Flexiblere Ausbildung gefordert - Standardangebote oft nicht Situationsgerecht

28.06.2010 | München - Ausbildungsmaßnahmen müssen auf die individuelle Situation der Jugendlichen zugeschnitten sein. Das gilt insbesondere auch für die Dauer der Ausbildung benachteiligter junger Menschen. Die zeitlich festgelegte Förderung durch die Bundasagentur für Arbeit verhindert eine Verlängerung - auch wenn es sinnvoll und notwendig ist. Der erfolgreiche Abschluss, das Zeugnis, mit dem sich die Jugendlichen auf dem Arbeitsmarkt bewerben können, muss als Maßstab für den Erfolg einer Maßnahme gelten. Hier ist die Politik gefordert.

Monika (Name geändert) absolviert im zweiten Jahr ihrer Ausbildung zur Fachkraft im Gastgewerbe. Im KOLPING Ausbildungshotel St. Theresia arbeitet sie im Service mit und erlernt so durch die tägliche Arbeit die notwendigen Kenntnisse für ihre Ausbildung. Neben dem theoretischen Unterricht im Ausbildungshotel St. Theresia und an der ADOLF-KOLPING Berufsschule begleiten sie auch Sozialpädagogen in persönlichen Fragen. Im Stütz- und Förderunterricht wird versucht, schulische Schwierigkeiten, die die meisten der Auszubildenden in St. Theresia mitbringen, nachzubereiten. Die Ausbildung, die durch die Agentur für Arbeit gefördert wird, ist auf zwei Jahre angelegt und schließt mit einer Prüfung vor der Industrie- und Handelskammer ab.
Die Arbeit im Restaurant, vor allem der direkte Kontakt mit den Gästen liegen Monika. Mittlerweile fühlt sie sich sehr wohl in St. Theresia. Von ihrer anfänglichen Unsicherheit im Umgang mit den Gästen ist nichts mehr zu spüren. Mit ihrer Freundlichkeit und Hilfsbereitschaft gewinnt sie die Gäste sehr schnell für sich. Bei kleineren Unsicherheiten wird sie nicht mehr verlegen. Hat sie doch gelernt, diese einfach mit einem Lächeln zu überbrücken.
Angst hat sie nur mehr vor der Theorie und der bald anstehenden Prüfung. Vor allem im schriftlichen Ausdruck hat sie noch große Schwierigkeiten. Trotzdem wurde sie mit Ablauf der zweijährigen Maßnahme zur Abschlussprüfung angemeldet. So schreiben es die Vorgaben der Agentur für Arbeit vor.
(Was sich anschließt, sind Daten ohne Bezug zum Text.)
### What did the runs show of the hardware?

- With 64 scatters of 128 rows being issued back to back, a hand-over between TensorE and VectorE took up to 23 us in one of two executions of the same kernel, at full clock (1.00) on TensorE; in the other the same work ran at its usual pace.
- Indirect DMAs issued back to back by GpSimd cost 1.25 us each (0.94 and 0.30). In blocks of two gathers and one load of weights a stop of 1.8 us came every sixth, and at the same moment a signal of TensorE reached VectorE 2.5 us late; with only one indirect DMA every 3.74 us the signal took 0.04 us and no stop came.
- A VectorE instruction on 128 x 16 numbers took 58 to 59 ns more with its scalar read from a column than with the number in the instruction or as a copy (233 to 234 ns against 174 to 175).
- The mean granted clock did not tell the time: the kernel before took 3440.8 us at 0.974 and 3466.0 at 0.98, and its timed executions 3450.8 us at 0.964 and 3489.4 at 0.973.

„Manche Auszubildenden brauchen etwas länger, um ihre Lernschwierigkeiten zu meistern. Auch wenn unsere Sozialpädagogen im Stützunterricht konkret an den Problemfächern arbeiten, reichen bei einigen Auszubildenden die zwei Jahre nicht aus, um die Defizite aus früheren Jahren auszugleichen,“ so Rolf Glaiter, Leiter des KOLPINB Ausbildungshotels St. Theresia. „Bei einigen Jugendlichen würde etwas weniger Druck und etwas mehr Zeit sicher viel helfen.“
Auf individuelle Bedürfnisse wird jedoch keine Rücksicht genommen. Die Agentur für Arbeit misst den Erfolg einer Maßnahme an der Zahl der Auszubildenden, die sich nach zwei Jahren zur Prüfung anmelden. Dabei wäre es oft sinnvoll, die Ausbildung um drei oder sechs Monate zu verlängern, um damit die Wahrscheinlichkeit des Bestehens zu erhöhen. Die Ausbilder in St. Theresia haben keine Wahl, als alle Jugendlichen zur Prüfung anzumelden und mit viel Druck auf diese vorzubereiten. Wohlwissend, dass einige noch nicht reif für die Prüfung sind und nach sechs Monaten nochmals antreten müssen. Dieser Misserfolg könnte Jugendlichen erspart bleiben, wenn die Regelungen flexibler gehandhabt würden.